→ **DIRECTIONS**: Retype the material exactly, ending with the line containing "L1_cond_bo: float32 [128]".

→ **LISTED RECORDS**:
Segment Open

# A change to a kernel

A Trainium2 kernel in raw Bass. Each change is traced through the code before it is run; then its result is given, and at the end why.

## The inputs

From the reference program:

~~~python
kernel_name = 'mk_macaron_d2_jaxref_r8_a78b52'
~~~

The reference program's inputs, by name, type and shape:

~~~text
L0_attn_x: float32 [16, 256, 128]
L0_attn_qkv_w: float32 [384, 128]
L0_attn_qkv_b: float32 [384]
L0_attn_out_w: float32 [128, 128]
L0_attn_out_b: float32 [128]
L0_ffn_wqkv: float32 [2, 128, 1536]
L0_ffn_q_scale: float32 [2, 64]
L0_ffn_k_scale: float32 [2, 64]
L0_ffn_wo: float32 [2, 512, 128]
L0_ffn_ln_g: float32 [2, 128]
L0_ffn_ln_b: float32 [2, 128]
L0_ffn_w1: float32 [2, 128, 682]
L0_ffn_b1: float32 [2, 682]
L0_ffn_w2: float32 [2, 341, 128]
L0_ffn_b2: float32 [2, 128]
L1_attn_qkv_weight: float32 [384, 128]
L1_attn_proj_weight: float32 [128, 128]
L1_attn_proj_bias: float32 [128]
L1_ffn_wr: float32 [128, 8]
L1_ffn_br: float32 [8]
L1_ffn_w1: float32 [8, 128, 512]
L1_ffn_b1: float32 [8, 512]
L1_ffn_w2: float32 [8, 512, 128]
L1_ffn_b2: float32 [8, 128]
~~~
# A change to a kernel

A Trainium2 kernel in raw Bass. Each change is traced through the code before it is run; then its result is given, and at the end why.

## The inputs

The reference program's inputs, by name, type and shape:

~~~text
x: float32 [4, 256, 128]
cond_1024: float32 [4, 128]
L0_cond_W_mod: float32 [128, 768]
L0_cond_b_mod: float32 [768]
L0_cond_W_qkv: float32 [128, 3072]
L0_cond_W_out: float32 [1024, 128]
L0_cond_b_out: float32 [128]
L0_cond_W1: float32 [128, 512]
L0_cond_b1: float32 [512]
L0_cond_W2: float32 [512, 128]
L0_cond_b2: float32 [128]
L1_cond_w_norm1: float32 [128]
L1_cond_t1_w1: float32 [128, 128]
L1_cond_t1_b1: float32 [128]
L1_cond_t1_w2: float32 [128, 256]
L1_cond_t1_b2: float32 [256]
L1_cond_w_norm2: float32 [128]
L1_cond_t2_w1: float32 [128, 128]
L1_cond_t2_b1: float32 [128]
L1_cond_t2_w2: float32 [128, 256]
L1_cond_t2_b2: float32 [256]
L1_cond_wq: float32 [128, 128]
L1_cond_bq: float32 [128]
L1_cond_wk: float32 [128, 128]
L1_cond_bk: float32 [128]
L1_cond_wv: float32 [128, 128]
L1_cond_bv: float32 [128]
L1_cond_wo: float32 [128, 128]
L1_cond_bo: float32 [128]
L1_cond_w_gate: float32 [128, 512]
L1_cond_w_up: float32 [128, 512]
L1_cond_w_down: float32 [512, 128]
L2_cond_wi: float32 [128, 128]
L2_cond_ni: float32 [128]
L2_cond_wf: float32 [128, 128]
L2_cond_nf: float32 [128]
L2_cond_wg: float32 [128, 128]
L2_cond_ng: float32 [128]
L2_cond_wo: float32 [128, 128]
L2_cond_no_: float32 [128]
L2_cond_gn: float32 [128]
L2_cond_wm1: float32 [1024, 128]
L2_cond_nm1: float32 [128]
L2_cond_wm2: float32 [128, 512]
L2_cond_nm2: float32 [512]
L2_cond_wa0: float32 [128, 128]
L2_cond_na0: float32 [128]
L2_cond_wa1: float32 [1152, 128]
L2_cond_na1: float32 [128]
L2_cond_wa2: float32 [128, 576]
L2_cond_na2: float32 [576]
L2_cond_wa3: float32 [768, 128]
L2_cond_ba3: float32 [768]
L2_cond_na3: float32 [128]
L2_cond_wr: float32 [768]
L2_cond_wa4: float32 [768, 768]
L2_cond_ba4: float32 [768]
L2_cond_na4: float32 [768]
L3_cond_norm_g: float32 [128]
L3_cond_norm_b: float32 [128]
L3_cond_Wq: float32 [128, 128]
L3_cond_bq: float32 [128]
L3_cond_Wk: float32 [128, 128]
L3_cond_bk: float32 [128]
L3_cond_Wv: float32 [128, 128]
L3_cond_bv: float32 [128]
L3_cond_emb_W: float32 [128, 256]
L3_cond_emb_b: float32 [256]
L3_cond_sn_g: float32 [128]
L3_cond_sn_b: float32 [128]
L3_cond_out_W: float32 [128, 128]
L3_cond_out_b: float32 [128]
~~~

Segment Closed

→ **RESPONSE**:
# A change to a kernel

A Trainium2 kernel in raw Bass. Each change is traced through the code before it is run; then its result is given, and at the end why.

## The inputs

From the reference program:

~~~python
kernel_name = 'mk_macaron_d2_jaxref_r8_a78b52'
~~~

The reference program's inputs, by name, type and shape:

~~~text
L0_attn_x: float32 [16, 256, 128]
L0_attn_qkv_w: float32 [384, 128]
L0_attn_qkv_b: float32 [384]
L0_attn_out_w: float32 [128, 128]
L0_attn_out_b: float32 [128]
L0_ffn_wqkv: float32 [2, 128, 1536]
L0_ffn_q_scale: float32 [2, 64]
L0_ffn_k_scale: float32 [2, 64]
L0_ffn_wo: float32 [2, 512, 128]
L0_ffn_ln_g: float32 [2, 128]
L0_ffn_ln_b: float32 [2, 128]
L0_ffn_w1: float32 [2, 128, 682]
L0_ffn_b1: float32 [2, 682]
L0_ffn_w2: float32 [2, 341, 128]
L0_ffn_b2: float32 [2, 128]
L1_attn_qkv_weight: float32 [384, 128]
L1_attn_proj_weight: float32 [128, 128]
L1_attn_proj_bias: float32 [128]
L1_ffn_wr: float32 [128, 8]
L1_ffn_br: float32 [8]
L1_ffn_w1: float32 [8, 128, 512]
L1_ffn_b1: float32 [8, 512]
L1_ffn_w2: float32 [8, 512, 128]
L1_ffn_b2: float32 [8, 128]
~~~
# A change to a kernel

A Trainium2 kernel in raw Bass. Each change is traced through the code before it is run; then its result is given, and at the end why.

## The inputs

The reference program's inputs, by name, type and shape:

~~~text
x: float32 [4, 256, 128]
cond_1024: float32 [4, 128]
L0_cond_W_mod: float32 [128, 768]
L0_cond_b_mod: float32 [768]
L0_cond_W_qkv: float32 [128, 3072]
L0_cond_W_out: float32 [1024, 128]
L0_cond_b_out: float32 [128]
L0_cond_W1: float32 [128, 512]
L0_cond_b1: float32 [512]
L0_cond_W2: float32 [512, 128]
L0_cond_b2: float32 [128]
L1_cond_w_norm1: float32 [128]
L1_cond_t1_w1: float32 [128, 128]
L1_cond_t1_b1: float32 [128]
L1_cond_t1_w2: float32 [128, 256]
L1_cond_t1_b2: float32 [256]
L1_cond_w_norm2: float32 [128]
L1_cond_t2_w1: float32 [128, 128]
L1_cond_t2_b1: float32 [128]
L1_cond_t2_w2: float32 [128, 256]
L1_cond_t2_b2: float32 [256]
L1_cond_wq: float32 [128, 128]
L1_cond_bq: float32 [128]
L1_cond_wk: float32 [128, 128]
L1_cond_bk: float32 [128]
L1_cond_wv: float32 [128, 128]
L1_cond_bv: float32 [128]
L1_cond_wo: float32 [128, 128]
L1_cond_bo: float32 [128]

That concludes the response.